WHAT THE TASK ASKS> Only the number is needed: how many lines in the entries below contain the string "randint"?

PROVIDED ENTRIES>
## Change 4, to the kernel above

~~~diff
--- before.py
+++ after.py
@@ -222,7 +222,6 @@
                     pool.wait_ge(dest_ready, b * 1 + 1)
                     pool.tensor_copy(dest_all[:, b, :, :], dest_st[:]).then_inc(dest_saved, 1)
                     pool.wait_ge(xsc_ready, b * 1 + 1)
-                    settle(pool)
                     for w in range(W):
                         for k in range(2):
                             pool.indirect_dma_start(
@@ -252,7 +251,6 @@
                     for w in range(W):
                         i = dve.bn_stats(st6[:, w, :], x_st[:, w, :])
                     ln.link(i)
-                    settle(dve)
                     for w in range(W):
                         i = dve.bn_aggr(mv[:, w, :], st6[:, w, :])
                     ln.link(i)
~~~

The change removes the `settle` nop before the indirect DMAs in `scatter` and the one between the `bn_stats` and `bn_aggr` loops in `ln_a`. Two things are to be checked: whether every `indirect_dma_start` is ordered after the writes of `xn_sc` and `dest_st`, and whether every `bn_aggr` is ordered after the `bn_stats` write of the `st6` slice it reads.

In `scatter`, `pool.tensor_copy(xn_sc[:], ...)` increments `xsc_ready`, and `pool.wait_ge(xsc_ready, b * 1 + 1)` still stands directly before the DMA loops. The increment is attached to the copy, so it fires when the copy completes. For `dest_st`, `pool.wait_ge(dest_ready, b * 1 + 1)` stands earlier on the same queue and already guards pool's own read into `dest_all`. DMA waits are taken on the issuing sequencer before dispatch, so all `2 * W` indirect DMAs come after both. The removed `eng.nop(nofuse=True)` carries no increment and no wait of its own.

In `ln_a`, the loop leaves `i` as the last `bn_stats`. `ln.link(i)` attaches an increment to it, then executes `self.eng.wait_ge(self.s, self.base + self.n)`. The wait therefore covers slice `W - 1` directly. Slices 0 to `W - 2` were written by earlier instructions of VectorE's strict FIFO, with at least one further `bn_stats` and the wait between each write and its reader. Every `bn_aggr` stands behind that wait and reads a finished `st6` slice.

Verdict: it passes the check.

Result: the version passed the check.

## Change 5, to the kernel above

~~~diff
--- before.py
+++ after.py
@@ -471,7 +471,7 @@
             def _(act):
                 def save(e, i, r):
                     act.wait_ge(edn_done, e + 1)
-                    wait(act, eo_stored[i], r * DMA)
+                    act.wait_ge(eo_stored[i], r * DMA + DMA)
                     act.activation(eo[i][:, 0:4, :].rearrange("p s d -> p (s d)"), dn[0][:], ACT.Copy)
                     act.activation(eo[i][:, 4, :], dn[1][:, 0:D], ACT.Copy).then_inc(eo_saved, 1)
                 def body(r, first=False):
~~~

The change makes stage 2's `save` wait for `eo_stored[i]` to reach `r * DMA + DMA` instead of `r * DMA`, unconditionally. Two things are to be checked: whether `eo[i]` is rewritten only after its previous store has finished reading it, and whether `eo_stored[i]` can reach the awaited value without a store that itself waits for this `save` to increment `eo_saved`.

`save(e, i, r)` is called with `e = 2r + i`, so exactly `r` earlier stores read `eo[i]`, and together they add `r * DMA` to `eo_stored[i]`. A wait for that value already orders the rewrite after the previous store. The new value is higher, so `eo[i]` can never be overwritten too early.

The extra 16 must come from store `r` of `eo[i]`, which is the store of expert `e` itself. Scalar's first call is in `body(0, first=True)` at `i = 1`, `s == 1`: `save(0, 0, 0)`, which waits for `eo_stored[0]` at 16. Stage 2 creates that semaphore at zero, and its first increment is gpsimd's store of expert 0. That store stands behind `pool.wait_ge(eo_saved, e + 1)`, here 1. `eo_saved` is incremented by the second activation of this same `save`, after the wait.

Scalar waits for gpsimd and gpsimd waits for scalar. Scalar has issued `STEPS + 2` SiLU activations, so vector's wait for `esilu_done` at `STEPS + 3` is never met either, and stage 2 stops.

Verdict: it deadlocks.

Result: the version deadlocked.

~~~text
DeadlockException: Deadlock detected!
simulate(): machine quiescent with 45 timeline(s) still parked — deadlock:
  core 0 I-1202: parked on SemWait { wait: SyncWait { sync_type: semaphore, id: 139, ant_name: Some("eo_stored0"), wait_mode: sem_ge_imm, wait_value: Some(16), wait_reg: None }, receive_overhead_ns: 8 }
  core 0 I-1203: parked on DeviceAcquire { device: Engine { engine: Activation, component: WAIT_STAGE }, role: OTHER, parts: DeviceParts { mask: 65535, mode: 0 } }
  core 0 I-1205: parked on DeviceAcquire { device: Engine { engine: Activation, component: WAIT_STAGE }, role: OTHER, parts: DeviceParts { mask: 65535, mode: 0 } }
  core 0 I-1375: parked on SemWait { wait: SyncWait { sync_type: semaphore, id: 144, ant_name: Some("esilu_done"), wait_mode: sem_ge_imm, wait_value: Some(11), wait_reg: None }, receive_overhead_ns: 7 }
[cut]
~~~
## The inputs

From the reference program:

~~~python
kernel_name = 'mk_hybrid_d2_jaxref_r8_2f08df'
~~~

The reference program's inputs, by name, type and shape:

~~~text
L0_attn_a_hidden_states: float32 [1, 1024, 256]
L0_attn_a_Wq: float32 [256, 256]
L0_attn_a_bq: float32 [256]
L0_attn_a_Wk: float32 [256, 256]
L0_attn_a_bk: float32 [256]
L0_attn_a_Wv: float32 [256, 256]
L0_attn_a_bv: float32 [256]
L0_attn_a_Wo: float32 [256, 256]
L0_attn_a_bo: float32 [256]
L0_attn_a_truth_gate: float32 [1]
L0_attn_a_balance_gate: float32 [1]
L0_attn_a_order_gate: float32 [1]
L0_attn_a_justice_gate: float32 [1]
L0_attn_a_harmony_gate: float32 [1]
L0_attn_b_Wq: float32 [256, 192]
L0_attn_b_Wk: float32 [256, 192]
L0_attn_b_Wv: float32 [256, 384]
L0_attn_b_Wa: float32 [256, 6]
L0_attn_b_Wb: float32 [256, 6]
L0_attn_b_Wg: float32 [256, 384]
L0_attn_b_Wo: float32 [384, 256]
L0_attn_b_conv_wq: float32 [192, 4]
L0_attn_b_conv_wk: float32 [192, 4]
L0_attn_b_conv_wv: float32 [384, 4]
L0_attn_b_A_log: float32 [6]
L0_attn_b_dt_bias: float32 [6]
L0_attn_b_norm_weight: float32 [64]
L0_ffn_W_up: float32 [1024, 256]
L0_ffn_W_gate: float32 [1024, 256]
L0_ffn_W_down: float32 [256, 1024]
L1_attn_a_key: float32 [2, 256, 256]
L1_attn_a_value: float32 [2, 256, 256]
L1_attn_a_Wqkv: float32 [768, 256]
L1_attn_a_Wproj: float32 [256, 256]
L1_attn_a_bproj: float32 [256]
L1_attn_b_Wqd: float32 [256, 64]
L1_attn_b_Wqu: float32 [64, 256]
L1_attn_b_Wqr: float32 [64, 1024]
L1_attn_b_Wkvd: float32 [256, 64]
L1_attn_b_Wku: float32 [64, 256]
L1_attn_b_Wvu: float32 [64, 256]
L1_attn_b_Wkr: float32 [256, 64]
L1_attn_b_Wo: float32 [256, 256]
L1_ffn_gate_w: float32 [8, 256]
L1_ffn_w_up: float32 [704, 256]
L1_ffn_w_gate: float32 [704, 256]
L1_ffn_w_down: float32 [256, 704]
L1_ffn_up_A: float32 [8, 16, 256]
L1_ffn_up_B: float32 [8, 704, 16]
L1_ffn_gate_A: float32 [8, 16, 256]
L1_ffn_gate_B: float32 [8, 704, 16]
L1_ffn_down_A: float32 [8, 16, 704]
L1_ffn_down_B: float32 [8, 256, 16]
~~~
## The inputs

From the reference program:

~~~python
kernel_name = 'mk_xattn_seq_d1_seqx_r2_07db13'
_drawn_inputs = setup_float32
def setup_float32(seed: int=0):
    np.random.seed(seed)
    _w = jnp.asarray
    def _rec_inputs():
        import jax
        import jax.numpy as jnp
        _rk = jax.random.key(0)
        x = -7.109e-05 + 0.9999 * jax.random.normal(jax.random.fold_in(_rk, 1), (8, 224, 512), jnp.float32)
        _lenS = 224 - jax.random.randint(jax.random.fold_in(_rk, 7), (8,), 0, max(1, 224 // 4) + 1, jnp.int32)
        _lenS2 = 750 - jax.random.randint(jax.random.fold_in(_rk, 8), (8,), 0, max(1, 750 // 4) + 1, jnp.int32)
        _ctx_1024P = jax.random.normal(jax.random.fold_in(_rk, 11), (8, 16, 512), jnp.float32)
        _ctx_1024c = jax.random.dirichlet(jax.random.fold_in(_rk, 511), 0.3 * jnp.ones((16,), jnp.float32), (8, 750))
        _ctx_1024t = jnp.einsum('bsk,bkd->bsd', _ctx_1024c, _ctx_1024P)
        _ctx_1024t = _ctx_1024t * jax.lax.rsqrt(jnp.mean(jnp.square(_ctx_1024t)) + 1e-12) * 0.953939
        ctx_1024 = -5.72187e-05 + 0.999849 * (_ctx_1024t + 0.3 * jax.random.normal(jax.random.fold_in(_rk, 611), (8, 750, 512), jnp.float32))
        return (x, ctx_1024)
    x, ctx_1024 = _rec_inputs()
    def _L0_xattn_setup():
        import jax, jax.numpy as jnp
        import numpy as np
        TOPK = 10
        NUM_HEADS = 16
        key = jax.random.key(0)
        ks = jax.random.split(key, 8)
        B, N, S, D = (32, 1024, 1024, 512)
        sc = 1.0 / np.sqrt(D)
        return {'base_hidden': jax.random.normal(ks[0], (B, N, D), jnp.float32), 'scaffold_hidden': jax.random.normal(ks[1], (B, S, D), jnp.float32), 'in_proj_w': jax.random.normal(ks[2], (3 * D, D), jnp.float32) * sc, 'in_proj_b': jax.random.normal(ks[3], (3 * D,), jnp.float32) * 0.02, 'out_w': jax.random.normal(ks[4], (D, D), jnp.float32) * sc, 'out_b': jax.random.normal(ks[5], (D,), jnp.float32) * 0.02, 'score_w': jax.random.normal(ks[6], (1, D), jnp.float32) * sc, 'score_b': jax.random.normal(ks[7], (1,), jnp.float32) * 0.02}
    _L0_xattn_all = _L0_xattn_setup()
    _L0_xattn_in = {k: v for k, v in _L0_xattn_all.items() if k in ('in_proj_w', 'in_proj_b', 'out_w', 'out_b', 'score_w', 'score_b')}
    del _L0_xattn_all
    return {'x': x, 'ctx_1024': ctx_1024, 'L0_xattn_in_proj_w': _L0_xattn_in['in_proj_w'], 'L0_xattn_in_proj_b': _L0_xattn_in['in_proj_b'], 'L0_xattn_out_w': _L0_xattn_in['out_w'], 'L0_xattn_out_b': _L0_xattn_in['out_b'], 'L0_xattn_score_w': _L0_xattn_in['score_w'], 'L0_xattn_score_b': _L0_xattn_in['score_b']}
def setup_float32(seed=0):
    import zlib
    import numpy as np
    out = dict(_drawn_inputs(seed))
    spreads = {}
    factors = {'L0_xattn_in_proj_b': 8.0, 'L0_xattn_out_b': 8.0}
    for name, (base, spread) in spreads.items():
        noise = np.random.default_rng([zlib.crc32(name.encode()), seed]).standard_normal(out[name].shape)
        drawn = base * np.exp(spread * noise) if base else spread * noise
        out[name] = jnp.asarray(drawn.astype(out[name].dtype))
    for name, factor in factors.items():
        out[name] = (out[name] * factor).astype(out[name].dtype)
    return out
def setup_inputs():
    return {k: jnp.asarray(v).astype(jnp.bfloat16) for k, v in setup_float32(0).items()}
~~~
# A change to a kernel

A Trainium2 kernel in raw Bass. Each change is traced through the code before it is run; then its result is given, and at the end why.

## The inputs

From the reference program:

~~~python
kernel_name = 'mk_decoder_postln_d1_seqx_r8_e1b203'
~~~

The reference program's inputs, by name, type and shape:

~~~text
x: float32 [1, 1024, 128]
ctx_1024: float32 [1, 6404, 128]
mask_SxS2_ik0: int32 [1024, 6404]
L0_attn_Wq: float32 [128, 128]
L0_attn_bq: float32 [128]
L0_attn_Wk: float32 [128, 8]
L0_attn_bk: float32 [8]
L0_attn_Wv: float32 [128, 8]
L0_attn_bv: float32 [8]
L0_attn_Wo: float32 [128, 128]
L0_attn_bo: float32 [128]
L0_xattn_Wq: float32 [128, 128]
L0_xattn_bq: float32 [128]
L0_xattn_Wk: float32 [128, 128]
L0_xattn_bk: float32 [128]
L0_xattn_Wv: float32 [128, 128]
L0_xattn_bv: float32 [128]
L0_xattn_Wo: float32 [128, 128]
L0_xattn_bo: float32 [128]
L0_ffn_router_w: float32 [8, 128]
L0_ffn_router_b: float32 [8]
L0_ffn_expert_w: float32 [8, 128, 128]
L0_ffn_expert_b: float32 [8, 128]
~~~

WRITTEN ANSWER> 2